Plus encore : la présentation à Nice de « Matière grise » a permis au Forum permet de mettre en pratique, à l’échelle d’un événement culturel, ces principes de réemploi et de nouvelle chance donnée aux choses. Les architectes du Collectif Etc ont été invités à mettre en œuvre dans l’exposition, avec des étudiants en master de l’École de Condé Nice, une scénographie originale et spécifique au lieu, exclusivement à partir de matériaux de construction issus de démolitions, qui ont ainsi été réinsérés dans un circuit de bonne pratique, en substitution de matériaux neufs. Des matériaux de récupération en excès ont également constitué une « ressourcerie » gratuite au cœur de l’exposition, dans laquelle les visiteurs pouvaient puiser planches ou tasseaux pour leur propre usage, mettant en application à leur tour ce réemploi aussi créatif qu’économe des ressources naturelles.

Cette révolution des usages à laquelle il est aspiré ne pourrait en effet avoir lieu sans échanges de savoirs, sans une « plateforme » participative où les idées des uns rencontrent les savoir-faire des autres. Ainsi l’exposition a-t-elle été pensée à Nice comme un laboratoire d’expérimentation à valeur de témoignage de ce que pourrait être un cercle vertueux de collaboration autour d’une économie circulaire inventive de la ville, par lequel la matière grise de chacun permet de produire du sens et de la qualité pour tous.
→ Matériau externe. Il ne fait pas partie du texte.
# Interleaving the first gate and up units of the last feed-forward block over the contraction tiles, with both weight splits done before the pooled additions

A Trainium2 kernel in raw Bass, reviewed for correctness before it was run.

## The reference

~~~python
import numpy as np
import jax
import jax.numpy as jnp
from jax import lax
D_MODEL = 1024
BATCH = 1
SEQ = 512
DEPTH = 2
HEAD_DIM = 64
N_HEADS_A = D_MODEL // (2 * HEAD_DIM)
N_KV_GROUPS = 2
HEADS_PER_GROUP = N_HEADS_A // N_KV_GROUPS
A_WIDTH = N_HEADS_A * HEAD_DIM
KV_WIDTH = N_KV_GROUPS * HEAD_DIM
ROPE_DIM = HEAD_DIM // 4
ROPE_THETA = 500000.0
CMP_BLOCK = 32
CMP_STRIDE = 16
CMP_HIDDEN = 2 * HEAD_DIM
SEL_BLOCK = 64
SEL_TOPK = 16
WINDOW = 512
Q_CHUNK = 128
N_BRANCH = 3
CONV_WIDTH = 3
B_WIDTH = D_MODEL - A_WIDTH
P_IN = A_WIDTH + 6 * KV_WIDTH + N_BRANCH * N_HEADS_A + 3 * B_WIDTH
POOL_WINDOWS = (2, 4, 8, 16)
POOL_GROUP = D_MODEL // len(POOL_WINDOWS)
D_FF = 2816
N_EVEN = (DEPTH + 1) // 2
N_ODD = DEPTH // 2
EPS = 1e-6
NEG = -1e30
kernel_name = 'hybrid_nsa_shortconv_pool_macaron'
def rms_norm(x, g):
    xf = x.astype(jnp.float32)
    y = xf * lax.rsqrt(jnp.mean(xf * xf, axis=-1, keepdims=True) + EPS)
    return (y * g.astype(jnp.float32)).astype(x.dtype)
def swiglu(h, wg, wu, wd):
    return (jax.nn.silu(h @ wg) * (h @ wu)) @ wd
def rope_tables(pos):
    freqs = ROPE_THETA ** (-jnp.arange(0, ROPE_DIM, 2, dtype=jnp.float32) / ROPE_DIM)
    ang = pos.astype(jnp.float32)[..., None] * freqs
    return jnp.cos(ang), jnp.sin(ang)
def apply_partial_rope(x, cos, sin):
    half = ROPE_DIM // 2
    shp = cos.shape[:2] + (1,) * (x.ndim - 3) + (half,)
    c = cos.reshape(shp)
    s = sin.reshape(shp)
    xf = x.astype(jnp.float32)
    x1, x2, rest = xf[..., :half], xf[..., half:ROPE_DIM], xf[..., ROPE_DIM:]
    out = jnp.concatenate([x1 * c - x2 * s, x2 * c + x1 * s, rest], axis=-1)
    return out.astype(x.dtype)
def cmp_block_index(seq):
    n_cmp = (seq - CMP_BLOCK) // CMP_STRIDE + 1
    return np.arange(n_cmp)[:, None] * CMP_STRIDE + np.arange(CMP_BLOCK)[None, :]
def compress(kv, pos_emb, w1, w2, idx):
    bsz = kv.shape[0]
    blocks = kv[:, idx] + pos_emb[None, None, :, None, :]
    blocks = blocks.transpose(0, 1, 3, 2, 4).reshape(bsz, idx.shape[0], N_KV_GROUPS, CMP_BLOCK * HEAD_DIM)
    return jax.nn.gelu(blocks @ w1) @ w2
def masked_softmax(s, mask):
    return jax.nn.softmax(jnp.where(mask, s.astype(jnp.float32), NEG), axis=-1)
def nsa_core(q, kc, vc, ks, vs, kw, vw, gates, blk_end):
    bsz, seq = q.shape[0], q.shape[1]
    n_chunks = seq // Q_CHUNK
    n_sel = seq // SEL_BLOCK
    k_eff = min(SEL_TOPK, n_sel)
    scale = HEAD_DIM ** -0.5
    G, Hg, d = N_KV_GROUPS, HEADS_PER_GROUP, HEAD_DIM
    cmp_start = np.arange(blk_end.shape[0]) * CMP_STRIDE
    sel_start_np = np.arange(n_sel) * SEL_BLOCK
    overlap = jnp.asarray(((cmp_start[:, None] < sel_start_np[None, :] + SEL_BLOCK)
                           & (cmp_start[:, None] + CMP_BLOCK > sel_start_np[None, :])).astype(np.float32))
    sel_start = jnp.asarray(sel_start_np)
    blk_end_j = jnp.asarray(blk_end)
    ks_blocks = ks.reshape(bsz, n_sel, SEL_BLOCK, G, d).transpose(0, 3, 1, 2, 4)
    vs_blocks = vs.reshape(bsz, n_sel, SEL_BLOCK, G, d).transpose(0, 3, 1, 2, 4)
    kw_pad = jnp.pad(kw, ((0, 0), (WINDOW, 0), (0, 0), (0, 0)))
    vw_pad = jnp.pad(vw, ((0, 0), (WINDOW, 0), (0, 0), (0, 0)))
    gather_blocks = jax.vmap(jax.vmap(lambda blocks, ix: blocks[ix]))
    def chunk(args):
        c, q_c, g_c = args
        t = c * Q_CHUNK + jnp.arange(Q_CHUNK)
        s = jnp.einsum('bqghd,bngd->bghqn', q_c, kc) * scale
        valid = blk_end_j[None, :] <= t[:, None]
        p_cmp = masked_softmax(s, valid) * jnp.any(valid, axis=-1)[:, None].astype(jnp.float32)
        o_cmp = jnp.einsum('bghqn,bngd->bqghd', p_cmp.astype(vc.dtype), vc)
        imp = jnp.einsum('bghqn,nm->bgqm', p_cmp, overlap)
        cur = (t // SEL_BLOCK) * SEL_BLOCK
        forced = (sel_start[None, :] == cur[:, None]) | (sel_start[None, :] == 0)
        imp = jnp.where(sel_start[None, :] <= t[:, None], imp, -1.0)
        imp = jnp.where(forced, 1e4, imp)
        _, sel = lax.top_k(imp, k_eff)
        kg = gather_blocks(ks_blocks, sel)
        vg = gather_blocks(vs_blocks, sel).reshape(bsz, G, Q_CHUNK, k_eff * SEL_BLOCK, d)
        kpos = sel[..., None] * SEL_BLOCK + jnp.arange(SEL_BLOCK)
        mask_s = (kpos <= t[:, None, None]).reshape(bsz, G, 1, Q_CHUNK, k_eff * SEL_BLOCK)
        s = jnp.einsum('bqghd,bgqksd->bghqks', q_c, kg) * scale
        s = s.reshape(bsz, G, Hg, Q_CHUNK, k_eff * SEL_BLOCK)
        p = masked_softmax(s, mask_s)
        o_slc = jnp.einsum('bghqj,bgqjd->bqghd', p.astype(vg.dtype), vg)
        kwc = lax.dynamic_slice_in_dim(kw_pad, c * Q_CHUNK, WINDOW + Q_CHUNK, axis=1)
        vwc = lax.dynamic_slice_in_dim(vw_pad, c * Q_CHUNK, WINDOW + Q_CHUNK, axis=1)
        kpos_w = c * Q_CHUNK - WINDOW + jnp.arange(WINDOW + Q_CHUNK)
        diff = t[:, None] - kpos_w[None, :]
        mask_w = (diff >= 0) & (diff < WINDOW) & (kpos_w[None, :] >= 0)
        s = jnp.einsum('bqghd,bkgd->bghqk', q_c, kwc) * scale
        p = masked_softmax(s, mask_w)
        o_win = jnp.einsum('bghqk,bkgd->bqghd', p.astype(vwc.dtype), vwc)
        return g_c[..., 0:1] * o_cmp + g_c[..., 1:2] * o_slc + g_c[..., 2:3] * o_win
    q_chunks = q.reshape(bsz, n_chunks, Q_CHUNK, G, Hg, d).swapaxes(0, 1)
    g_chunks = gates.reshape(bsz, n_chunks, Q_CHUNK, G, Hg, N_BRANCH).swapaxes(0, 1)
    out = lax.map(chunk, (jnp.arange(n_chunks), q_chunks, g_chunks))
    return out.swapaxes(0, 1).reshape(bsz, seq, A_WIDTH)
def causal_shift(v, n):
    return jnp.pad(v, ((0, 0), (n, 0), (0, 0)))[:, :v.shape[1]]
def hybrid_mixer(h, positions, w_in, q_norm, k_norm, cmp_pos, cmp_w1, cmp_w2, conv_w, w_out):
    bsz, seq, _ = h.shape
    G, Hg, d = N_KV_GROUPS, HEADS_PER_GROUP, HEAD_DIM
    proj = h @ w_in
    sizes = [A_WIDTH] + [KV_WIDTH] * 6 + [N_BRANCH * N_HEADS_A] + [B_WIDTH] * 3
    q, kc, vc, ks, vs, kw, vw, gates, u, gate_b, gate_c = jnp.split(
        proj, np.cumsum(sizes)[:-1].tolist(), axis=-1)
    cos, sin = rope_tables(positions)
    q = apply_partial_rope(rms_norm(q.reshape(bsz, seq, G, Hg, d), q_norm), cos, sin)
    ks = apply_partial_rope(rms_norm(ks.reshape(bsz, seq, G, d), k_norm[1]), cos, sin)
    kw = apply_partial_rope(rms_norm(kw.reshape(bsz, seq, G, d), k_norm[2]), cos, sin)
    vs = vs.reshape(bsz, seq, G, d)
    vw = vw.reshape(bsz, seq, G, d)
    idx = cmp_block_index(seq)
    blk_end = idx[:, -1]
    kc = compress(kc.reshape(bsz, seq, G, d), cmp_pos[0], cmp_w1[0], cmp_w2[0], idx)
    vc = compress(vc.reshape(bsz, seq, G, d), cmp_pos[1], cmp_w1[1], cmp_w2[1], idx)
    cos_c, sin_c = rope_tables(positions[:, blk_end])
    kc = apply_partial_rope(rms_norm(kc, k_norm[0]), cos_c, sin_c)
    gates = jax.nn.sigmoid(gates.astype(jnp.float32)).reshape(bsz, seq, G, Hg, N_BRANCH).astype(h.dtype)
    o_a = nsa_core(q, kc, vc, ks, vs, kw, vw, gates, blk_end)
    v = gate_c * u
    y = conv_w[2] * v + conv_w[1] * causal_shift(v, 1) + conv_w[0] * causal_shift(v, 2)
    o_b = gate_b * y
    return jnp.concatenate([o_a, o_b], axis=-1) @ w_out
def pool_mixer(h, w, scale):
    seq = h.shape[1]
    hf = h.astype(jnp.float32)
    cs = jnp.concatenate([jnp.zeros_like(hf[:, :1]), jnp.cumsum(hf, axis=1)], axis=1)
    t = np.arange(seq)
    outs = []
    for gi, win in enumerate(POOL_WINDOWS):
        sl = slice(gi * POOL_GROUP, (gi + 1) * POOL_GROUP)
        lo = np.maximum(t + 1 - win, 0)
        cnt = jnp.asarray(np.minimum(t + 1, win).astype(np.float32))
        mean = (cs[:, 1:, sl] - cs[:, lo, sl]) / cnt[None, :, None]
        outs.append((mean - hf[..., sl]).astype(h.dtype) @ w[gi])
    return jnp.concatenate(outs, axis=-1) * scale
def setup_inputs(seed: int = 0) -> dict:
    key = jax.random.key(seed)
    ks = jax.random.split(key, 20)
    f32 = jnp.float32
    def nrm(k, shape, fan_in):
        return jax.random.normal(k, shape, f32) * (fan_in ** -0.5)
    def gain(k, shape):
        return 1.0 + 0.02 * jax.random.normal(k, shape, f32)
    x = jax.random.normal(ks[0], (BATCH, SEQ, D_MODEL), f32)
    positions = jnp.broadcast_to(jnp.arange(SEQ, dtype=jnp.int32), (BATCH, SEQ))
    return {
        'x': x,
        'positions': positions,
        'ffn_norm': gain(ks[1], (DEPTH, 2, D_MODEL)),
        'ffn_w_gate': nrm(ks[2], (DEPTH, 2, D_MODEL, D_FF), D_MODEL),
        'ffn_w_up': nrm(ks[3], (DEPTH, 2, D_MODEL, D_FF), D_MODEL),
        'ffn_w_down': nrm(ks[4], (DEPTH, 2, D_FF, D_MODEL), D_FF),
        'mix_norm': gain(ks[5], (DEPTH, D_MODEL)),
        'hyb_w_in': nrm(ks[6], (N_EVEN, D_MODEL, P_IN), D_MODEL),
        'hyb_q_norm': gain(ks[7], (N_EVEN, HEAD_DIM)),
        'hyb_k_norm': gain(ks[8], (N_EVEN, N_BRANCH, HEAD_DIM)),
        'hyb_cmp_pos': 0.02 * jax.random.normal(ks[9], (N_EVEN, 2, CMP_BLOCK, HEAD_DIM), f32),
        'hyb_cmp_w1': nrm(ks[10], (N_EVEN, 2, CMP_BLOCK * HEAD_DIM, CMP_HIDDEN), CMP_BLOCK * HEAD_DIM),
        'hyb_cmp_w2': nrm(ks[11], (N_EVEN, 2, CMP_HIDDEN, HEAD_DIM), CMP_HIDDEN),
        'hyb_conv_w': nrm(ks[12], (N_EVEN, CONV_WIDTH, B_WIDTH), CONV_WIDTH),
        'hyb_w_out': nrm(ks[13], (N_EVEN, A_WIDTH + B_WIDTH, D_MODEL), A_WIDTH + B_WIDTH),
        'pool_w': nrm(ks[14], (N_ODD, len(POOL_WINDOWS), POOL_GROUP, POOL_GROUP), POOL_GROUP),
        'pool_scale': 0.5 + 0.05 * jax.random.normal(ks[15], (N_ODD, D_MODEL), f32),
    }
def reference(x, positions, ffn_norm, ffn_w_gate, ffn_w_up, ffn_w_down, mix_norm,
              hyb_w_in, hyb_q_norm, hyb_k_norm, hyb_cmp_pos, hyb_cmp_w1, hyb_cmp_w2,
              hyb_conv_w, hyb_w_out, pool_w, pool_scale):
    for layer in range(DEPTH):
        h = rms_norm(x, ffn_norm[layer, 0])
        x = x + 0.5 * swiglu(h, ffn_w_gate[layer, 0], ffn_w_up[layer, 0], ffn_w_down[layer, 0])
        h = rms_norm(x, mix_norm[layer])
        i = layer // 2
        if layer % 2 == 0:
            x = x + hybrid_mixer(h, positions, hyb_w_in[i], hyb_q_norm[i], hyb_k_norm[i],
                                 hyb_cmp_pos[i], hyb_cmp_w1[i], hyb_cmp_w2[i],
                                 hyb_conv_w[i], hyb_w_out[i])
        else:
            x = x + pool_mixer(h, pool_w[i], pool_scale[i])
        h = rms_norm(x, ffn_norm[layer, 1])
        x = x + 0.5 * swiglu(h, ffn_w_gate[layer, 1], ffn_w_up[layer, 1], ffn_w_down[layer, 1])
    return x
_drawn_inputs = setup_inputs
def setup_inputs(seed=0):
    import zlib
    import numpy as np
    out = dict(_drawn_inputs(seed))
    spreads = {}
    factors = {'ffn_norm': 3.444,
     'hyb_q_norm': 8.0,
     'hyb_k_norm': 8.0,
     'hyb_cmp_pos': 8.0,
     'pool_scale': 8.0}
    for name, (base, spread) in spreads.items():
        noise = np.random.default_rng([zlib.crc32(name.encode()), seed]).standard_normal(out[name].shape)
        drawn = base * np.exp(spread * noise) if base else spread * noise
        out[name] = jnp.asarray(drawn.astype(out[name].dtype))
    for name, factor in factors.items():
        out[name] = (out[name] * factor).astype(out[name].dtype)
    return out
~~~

Pour prolonger le propos de cette exposition, le Forum d’Urbanisme et d’Architecture avait invité le Collectif Etc à investir sa galerie avec une création en matériaux de réemploi (avec le concours d’étudiants de l’École de Condé Nice). Il a également convié Collectif KKF / KESKON FABRIQUE et la designer Stéphanie MARIN à animer des ateliers publics de création sur la base du réemploi et de l’upcycling.